%%

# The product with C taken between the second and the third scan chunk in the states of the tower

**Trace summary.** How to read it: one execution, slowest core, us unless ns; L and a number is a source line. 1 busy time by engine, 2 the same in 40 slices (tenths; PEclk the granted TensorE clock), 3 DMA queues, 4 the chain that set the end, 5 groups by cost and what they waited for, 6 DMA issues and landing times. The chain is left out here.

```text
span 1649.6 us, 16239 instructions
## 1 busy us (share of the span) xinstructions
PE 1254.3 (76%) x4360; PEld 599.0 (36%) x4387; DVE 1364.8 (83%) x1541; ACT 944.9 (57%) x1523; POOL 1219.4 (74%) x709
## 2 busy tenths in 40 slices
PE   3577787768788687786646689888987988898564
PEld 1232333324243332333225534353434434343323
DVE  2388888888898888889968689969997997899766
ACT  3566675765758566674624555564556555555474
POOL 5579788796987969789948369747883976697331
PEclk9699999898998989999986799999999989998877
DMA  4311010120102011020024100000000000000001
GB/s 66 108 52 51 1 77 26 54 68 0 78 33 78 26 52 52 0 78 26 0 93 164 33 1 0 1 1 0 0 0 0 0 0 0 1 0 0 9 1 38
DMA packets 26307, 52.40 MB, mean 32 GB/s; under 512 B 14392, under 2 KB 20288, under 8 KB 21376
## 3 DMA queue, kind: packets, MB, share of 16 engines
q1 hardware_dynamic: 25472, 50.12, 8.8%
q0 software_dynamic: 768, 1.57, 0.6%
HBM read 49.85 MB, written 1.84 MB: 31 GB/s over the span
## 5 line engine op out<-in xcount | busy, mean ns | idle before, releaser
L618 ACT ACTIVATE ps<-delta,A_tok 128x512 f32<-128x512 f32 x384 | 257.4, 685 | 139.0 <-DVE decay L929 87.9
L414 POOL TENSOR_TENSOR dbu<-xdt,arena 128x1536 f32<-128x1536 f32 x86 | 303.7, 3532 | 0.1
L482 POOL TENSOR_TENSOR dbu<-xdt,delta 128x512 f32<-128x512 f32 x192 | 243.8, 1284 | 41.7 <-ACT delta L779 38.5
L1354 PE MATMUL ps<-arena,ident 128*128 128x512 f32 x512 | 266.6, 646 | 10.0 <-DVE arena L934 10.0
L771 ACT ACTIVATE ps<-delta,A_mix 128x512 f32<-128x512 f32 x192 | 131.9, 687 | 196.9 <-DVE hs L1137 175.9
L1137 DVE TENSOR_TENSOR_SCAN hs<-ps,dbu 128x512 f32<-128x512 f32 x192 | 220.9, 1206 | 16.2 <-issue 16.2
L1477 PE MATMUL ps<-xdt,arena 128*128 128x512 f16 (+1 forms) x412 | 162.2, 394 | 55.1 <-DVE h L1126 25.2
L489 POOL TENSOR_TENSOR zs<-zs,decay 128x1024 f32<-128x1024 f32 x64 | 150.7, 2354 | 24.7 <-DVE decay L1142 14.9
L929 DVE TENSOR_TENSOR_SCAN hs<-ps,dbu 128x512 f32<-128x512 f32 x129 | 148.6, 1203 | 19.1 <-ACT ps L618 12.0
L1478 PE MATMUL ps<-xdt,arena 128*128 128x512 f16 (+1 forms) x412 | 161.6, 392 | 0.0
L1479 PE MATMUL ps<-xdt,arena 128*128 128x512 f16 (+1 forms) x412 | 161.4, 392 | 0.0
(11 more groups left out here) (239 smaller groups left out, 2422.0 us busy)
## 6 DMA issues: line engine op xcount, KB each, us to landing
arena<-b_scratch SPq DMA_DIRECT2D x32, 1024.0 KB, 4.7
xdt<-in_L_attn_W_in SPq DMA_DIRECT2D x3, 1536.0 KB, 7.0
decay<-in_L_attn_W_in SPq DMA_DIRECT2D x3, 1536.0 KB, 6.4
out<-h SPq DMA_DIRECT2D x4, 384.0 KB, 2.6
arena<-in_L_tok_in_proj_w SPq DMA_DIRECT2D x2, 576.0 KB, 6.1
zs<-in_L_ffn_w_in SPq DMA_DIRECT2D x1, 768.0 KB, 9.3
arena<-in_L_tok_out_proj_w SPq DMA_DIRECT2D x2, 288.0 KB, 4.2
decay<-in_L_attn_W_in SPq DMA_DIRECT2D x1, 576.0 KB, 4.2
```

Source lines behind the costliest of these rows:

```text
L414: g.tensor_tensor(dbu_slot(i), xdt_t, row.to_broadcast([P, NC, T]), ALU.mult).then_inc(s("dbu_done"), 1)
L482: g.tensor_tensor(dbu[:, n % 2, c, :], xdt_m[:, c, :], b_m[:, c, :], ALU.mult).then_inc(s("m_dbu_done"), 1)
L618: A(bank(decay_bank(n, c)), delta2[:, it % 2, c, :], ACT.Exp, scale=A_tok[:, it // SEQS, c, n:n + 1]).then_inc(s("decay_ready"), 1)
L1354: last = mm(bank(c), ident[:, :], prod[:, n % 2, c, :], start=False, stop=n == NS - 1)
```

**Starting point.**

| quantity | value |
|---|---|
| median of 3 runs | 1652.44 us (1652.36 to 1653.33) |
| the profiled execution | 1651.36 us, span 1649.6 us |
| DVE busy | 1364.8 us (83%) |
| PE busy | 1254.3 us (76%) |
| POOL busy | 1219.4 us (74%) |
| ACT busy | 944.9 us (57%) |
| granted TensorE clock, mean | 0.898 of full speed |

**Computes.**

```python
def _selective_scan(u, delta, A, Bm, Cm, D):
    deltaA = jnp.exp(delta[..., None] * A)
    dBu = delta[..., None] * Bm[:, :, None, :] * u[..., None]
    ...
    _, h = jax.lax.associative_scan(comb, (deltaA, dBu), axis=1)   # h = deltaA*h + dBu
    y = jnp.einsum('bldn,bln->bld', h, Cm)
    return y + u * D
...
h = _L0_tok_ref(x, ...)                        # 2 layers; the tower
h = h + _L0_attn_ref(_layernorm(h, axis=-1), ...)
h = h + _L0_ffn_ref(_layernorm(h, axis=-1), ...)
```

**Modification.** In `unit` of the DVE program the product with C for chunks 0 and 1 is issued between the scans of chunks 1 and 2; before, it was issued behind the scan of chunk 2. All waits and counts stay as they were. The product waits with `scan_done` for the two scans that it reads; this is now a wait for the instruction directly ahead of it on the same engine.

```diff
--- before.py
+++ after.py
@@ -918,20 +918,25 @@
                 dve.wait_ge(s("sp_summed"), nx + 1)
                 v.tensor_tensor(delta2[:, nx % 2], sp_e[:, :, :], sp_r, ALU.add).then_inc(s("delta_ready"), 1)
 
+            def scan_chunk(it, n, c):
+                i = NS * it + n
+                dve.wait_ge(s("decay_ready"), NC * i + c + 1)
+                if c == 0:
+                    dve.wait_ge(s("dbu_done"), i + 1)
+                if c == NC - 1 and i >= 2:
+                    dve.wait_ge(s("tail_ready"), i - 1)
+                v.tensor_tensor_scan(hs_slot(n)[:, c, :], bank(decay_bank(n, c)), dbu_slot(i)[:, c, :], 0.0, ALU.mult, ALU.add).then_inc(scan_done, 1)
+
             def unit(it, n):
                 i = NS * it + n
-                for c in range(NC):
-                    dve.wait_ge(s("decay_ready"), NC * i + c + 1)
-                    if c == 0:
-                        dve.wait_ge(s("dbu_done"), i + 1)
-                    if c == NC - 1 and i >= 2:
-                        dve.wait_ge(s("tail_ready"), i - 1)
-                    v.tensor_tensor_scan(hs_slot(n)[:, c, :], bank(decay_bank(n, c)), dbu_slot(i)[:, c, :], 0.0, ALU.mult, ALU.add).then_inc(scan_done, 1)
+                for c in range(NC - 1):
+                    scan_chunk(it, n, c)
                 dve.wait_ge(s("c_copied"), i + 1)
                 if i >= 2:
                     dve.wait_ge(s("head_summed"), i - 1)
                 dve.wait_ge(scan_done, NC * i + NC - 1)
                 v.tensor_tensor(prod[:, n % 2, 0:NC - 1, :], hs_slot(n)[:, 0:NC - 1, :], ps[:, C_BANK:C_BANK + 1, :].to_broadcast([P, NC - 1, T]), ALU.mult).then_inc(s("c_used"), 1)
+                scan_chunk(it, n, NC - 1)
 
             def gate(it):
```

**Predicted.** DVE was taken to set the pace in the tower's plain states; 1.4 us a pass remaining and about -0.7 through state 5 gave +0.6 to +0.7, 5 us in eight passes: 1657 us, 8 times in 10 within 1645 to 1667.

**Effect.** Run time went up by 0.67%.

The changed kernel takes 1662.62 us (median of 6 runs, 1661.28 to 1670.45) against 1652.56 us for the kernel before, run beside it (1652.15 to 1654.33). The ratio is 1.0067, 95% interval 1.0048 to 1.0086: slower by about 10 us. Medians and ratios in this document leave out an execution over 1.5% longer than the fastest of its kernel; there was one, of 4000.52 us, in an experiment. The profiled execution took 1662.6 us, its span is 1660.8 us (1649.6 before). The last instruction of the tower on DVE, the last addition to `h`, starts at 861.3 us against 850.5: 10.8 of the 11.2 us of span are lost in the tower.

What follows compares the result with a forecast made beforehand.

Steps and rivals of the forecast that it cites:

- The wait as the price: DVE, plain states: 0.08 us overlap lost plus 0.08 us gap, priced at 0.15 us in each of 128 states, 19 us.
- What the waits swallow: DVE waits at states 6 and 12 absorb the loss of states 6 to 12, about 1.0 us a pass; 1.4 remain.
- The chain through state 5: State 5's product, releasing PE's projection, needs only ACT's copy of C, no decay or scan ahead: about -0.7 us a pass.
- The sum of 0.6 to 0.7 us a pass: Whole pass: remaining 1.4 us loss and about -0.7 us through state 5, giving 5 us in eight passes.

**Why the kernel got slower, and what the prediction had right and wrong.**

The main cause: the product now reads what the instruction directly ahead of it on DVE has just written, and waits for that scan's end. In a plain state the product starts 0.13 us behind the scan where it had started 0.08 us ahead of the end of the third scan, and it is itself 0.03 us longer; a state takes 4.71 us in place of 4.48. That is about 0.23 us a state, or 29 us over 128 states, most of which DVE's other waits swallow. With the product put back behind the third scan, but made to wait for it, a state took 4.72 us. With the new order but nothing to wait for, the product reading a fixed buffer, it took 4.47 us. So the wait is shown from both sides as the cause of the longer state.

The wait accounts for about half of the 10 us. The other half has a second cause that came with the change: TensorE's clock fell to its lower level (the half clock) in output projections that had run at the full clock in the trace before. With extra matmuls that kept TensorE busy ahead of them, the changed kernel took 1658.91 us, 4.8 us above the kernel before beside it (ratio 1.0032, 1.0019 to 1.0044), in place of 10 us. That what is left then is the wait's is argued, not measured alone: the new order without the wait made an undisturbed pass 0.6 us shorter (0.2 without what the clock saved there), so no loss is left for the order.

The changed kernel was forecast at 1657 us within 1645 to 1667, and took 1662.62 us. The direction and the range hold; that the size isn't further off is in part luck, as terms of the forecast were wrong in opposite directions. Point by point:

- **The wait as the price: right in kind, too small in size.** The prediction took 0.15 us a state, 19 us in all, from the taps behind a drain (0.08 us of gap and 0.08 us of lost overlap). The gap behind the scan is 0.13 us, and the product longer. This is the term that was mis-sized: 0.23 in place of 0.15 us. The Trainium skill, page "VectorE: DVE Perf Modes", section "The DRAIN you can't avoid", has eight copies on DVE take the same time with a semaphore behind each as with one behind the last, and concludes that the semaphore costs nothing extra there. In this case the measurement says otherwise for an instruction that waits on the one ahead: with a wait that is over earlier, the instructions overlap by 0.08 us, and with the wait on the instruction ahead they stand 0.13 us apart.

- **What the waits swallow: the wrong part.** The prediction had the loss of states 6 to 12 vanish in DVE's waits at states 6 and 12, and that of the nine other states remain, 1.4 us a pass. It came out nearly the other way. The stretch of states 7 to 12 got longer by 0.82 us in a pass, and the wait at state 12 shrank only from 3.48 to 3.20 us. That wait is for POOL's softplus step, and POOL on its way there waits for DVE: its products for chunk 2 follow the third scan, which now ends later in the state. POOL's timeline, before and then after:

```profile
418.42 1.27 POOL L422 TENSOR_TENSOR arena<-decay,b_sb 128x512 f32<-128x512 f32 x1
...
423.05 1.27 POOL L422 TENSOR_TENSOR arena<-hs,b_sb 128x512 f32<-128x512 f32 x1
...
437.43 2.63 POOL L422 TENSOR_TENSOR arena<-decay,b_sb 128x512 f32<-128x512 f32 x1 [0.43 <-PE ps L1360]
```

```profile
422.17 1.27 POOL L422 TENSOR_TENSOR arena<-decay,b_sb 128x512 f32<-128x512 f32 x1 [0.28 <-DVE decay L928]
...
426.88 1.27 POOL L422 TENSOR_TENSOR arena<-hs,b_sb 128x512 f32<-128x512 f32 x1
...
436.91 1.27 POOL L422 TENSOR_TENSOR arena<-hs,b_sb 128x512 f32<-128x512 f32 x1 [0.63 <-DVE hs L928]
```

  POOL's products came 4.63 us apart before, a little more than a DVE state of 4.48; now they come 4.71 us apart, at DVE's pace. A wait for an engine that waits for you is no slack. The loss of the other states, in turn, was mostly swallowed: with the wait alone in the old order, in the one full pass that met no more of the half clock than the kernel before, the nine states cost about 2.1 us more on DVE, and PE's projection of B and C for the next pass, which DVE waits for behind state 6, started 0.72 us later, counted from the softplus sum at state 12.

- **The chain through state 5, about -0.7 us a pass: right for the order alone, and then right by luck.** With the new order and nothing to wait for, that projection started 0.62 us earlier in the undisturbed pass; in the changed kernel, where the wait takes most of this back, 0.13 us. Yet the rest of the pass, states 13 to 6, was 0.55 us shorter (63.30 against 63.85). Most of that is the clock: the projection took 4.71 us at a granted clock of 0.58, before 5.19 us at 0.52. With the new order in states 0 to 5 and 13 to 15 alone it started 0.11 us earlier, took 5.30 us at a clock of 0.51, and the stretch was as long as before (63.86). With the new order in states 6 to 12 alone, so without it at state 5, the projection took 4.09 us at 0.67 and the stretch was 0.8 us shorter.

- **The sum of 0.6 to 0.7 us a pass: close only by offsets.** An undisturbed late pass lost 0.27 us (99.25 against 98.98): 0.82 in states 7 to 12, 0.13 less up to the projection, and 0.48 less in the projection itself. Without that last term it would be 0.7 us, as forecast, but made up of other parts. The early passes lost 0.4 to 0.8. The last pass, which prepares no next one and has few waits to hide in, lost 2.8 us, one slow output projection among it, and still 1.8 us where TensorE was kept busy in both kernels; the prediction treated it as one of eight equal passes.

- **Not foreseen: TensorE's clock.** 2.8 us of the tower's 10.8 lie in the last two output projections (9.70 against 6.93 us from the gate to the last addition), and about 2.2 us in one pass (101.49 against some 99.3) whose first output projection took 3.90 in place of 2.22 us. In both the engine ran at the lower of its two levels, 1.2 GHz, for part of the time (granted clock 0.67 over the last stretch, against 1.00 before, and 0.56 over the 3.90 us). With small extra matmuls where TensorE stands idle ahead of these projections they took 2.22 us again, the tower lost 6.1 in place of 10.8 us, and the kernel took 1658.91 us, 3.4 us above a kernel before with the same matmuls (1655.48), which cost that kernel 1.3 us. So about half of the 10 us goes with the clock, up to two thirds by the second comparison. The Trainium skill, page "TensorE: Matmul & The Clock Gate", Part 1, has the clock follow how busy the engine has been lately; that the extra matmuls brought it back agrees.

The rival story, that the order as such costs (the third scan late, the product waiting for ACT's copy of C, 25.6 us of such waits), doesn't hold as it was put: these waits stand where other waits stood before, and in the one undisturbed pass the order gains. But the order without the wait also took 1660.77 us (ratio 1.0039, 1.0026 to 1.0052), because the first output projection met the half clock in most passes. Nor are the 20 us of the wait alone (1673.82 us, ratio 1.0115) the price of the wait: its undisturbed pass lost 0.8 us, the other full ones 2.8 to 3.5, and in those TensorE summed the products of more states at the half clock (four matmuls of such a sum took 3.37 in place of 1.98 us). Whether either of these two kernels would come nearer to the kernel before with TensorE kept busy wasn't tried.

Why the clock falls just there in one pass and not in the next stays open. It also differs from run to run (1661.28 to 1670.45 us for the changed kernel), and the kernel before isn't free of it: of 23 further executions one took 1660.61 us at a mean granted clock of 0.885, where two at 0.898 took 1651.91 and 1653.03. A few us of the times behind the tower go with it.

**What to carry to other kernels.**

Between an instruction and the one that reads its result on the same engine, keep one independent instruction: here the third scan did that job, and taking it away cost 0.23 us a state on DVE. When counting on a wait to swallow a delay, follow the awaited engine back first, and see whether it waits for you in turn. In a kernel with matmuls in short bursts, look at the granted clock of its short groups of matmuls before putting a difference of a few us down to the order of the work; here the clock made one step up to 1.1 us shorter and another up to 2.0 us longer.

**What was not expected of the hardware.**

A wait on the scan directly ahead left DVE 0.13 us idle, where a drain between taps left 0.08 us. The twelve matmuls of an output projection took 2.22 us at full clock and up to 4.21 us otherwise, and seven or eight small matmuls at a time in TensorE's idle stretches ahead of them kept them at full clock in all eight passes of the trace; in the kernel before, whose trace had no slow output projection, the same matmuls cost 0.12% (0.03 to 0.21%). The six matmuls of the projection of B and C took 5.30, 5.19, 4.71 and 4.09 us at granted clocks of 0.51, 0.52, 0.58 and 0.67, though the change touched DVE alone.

%%

THE PROBLEM: Where a line of the entries above holds the word "luck", return that line.

ANSWER BELOW:
The changed kernel was forecast at 1657 us within 1645 to 1667, and took 1662.62 us. The direction and the range hold; that the size isn't further off is in part luck, as terms of the forecast were wrong in opposite directions. Point by point:
- **The chain through state 5, about -0.7 us a pass: right for the order alone, and then right by luck.** With the new order and nothing to wait for, that projection started 0.62 us earlier in the undisturbed pass; in the changed kernel, where the wait takes most of this back, 0.13 us. Yet the rest of the pass, states 13 to 6, was 0.55 us shorter (63.30 against 63.85). Most of that is the clock: the projection took 4.71 us at a granted clock of 0.58, before 5.19 us at 0.52. With the new order in states 0 to 5 and 13 to 15 alone it started 0.11 us earlier, took 5.30 us at a clock of 0.51, and the stretch was as long as before (63.86). With the new order in states 6 to 12 alone, so without it at state 5, the projection took 4.09 us at 0.67 and the stretch was 0.8 us shorter.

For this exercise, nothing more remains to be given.